この一連の流れを観ていて改めて思ったんですが、酒と煙草って低所得者のためにある気がします。パク家が煙草吸ったり酒をガバガバ飲む場面は全然なかったですが、キム家では酒も煙草も当たり前のように日常に馴染んでいるものとして描かれていました。

それがまた両家の対比を色濃くしているように見えました。

 

***

 

翌日のパク家のパーティーの場面も本当に胸がキュッとなる光景でした。

避難所の体育館ですし詰めの避難生活を余儀なくされたキム家でしたが、急遽ホームパーティーをすることにしたというパク家からそれぞれにお誘いや招集の連絡が入ります。寝不足の彼らは、避難所に寄付された服の山からどうにか身繕いをしパク家へ。

美しい庭で開かれる優雅な宴。仕立てのいい服を着た大人たちと可憐な子どもたち、教養を感じる音楽と高そうな楽器の演奏、ふわふわした犬、テーブルに並べられたご馳走の数々・・・。

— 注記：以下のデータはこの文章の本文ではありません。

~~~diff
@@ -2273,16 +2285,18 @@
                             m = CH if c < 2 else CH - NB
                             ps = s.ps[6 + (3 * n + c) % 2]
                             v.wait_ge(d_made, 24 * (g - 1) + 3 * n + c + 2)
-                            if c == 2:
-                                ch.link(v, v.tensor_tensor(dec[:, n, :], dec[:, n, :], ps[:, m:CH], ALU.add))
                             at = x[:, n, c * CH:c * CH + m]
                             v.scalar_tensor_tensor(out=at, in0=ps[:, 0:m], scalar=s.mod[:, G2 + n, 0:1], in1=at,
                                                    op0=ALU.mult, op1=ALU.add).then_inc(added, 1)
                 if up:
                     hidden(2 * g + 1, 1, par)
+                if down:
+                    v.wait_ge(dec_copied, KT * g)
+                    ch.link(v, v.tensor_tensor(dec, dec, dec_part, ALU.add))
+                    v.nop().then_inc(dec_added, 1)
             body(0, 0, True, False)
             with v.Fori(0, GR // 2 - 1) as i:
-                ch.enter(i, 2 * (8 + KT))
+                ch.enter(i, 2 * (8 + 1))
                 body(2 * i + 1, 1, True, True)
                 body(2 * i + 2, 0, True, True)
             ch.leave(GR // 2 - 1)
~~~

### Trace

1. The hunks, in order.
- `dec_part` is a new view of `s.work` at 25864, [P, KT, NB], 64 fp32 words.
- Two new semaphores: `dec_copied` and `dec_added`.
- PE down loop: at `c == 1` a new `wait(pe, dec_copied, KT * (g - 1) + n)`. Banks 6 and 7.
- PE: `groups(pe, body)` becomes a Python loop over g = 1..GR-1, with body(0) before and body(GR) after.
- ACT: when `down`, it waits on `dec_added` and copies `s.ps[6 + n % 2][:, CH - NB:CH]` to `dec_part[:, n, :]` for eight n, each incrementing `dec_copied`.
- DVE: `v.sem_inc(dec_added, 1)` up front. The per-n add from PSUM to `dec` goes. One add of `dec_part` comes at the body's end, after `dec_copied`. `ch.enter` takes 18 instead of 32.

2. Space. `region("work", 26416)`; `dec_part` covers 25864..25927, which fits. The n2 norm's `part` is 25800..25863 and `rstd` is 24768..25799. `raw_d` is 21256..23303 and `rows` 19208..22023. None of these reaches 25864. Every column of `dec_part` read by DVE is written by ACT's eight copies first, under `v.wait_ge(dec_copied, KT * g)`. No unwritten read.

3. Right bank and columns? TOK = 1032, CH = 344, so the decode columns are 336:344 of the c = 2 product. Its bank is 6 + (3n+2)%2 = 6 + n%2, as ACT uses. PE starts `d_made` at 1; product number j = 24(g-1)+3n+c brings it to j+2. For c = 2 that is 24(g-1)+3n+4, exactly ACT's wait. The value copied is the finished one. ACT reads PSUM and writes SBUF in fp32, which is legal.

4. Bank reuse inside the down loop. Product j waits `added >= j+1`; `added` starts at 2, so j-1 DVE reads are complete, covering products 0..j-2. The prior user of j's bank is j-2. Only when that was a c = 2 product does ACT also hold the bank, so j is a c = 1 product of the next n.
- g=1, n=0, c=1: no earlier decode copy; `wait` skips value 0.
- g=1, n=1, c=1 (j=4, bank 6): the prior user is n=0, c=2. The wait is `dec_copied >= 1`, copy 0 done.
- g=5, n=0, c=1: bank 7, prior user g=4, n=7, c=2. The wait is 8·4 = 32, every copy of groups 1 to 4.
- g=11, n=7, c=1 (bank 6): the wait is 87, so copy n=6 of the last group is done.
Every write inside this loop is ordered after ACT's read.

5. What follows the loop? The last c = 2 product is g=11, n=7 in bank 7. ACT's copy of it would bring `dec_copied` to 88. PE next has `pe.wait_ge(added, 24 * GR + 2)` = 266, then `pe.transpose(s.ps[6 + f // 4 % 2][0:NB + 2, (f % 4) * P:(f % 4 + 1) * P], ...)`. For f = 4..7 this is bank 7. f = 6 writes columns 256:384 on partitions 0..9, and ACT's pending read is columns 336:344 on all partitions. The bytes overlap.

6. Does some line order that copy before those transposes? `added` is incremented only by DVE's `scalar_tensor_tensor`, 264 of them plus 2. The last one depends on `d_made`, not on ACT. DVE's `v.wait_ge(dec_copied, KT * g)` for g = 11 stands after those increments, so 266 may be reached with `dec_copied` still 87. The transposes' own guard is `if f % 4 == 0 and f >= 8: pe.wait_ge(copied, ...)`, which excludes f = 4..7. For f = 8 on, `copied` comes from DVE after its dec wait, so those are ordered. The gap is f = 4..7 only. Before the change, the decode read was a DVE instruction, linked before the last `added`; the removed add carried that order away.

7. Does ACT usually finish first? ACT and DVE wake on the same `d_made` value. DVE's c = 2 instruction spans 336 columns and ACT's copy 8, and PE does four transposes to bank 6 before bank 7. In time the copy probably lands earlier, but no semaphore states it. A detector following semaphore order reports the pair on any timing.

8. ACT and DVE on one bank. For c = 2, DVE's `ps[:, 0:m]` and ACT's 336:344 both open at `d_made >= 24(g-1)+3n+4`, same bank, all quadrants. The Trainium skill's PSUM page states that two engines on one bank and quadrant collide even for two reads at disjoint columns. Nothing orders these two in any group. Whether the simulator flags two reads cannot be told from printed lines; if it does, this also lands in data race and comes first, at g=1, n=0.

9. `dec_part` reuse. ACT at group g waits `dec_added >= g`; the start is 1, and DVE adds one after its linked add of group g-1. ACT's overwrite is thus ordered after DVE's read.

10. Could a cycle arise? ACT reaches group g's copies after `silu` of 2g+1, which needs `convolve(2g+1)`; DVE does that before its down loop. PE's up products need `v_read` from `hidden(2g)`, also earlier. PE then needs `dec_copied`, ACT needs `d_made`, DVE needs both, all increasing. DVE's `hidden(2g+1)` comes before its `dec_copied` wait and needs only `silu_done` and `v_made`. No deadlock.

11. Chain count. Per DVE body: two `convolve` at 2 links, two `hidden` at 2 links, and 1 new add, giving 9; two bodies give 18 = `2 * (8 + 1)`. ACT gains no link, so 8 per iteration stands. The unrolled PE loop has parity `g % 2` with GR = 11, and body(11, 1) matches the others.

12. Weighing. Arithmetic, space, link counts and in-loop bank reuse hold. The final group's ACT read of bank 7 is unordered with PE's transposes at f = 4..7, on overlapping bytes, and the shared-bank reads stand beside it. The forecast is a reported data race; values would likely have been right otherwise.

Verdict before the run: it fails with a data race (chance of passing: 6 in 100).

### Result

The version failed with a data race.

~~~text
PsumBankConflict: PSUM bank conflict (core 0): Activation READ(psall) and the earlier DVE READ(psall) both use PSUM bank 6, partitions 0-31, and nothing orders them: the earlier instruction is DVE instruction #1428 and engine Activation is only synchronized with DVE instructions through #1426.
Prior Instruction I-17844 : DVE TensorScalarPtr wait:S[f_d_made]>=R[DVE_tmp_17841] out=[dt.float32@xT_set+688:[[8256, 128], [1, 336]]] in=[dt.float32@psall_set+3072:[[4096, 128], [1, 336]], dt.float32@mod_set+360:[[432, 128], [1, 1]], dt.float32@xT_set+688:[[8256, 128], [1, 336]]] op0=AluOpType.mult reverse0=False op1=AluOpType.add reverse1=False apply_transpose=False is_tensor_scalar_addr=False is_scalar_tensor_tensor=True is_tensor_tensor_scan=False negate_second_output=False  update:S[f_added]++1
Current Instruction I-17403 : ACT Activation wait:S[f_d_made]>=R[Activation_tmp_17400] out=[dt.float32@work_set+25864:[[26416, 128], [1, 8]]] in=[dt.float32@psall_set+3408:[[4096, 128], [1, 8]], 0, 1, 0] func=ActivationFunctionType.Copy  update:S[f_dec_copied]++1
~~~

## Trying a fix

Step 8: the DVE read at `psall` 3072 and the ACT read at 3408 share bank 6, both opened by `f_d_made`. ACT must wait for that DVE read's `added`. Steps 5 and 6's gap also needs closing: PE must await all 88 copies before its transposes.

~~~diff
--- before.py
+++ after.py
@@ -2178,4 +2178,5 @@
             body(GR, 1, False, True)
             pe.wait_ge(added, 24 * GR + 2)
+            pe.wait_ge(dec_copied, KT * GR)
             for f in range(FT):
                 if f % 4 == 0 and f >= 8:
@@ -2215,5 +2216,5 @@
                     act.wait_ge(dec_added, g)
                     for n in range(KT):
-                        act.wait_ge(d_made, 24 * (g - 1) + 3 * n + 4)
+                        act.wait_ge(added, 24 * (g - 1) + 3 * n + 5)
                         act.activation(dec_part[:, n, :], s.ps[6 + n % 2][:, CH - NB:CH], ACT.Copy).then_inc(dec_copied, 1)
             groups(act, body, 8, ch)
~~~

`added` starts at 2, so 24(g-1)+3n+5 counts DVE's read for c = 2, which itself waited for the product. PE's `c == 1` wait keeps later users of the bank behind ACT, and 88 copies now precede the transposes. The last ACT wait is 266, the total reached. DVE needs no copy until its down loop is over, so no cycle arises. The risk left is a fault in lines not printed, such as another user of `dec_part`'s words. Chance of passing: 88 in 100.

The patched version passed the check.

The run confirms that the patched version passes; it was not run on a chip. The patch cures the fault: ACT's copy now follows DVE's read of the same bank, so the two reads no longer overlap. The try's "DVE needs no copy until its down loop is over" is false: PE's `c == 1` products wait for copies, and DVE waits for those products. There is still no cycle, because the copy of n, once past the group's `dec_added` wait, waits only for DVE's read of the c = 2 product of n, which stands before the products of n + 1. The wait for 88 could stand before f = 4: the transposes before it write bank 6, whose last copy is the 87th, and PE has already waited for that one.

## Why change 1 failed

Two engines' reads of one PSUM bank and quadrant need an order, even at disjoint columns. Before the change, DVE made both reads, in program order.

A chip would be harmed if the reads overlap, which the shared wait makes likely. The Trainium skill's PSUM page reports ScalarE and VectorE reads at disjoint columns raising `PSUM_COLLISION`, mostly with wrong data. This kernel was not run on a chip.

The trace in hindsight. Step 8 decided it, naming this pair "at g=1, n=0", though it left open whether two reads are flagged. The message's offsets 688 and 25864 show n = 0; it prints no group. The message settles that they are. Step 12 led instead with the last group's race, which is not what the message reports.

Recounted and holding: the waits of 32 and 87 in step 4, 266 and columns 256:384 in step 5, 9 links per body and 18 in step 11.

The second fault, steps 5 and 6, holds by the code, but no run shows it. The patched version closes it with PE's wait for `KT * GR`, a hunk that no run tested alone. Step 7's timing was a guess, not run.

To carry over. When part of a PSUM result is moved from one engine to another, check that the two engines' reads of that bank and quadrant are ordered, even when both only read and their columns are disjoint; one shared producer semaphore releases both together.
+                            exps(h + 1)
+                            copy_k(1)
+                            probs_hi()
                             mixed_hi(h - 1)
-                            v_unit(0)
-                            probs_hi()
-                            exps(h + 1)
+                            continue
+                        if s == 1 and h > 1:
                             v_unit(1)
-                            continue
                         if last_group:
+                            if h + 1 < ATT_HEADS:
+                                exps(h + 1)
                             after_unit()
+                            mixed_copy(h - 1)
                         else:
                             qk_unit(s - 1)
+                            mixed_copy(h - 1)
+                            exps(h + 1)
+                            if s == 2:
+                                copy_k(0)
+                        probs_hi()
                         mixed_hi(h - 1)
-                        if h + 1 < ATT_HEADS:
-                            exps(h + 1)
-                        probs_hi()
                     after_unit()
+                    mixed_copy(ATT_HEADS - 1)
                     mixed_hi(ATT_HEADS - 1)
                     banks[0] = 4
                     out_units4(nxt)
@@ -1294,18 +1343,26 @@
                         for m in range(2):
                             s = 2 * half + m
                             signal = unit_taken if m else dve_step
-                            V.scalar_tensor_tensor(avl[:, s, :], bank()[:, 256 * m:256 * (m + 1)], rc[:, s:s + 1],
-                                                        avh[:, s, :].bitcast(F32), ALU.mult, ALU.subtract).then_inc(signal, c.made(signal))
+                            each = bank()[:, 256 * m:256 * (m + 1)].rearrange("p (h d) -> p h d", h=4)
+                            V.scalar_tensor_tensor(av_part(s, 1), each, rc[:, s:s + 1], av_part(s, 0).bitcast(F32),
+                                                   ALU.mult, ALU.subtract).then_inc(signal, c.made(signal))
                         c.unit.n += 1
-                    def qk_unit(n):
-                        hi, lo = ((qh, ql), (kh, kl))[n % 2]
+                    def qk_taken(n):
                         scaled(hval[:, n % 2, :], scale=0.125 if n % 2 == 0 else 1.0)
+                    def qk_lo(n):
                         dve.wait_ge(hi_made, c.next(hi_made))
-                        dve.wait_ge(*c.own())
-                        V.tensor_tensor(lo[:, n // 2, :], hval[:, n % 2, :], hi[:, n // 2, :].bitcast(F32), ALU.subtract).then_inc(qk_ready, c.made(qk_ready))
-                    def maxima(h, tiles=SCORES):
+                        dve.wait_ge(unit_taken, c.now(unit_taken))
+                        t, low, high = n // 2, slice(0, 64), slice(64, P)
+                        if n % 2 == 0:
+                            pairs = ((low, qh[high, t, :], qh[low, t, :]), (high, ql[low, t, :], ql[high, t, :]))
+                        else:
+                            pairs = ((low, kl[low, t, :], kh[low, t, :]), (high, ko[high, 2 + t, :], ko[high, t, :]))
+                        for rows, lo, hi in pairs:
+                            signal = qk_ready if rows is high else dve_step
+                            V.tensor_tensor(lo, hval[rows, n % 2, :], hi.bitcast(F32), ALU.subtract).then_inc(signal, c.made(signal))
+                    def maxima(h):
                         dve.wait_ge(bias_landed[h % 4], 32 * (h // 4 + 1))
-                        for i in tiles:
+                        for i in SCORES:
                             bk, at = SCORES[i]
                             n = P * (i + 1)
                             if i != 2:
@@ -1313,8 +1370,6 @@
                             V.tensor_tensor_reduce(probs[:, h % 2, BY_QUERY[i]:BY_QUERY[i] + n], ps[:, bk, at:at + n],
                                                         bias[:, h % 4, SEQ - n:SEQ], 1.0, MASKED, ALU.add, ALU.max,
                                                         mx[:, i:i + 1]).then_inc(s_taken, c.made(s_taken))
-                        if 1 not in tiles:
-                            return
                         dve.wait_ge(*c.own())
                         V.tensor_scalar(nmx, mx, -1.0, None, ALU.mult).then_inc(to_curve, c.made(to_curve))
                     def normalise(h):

窓からそれらを見下ろしたギウがぽつぽつと呟くのです。

「みんな優雅だな

急に集まったのにクールで すごく自然だ

ダヘ 俺は似合う?」

「何が?」

「似合ってるか? ここに」

何をどう偽装しても、絶対に超えられない壁があることをまざまざと感じるシーンです。まさに”住む世界が違う”。

 

身の程を知ることが大切なのはよくわかります。

絶対に超えられないのに壁を登ろうと無駄に足掻くのはみっともないというのもわかる。

けれど、上を見て悔しくて、その悔しさが捻れて卑屈になる気持ちも理解できるし、”ひねくれたシワ”ができてしまうのも仕方がないことだと思うのです。

 

少額の金じゃシワをピシッとはのばせないかもしれない。

泡銭じゃスチームが足らないかも。

それでも、ほんの少しシワがごまかせるだけでも、余裕のある佇まいに近づけるのでしょうか。

それとも本当はお金なんか微塵も関係なくて、温暖な気候と美しい海と甘いフルーツでもあれば、人間はみんな陽気で余裕たっぷりにいられるんでしょうか?

 

***

 

優雅なパーティーで突如大事件が起き、その後キム一家はそれぞれ離れ離れになって、それでもいつかまた一緒に暮らせる未来を思い描くところで物語は終わります。

お金も余裕もないかもしれないけれど、希望はあるから生きていける、そんな終わり方でした。

つまるところ、人が生きていくのに一番必要な心の燃料は「希望」なのだなぁと、今年何回めかの実感をしたのでした。おわり。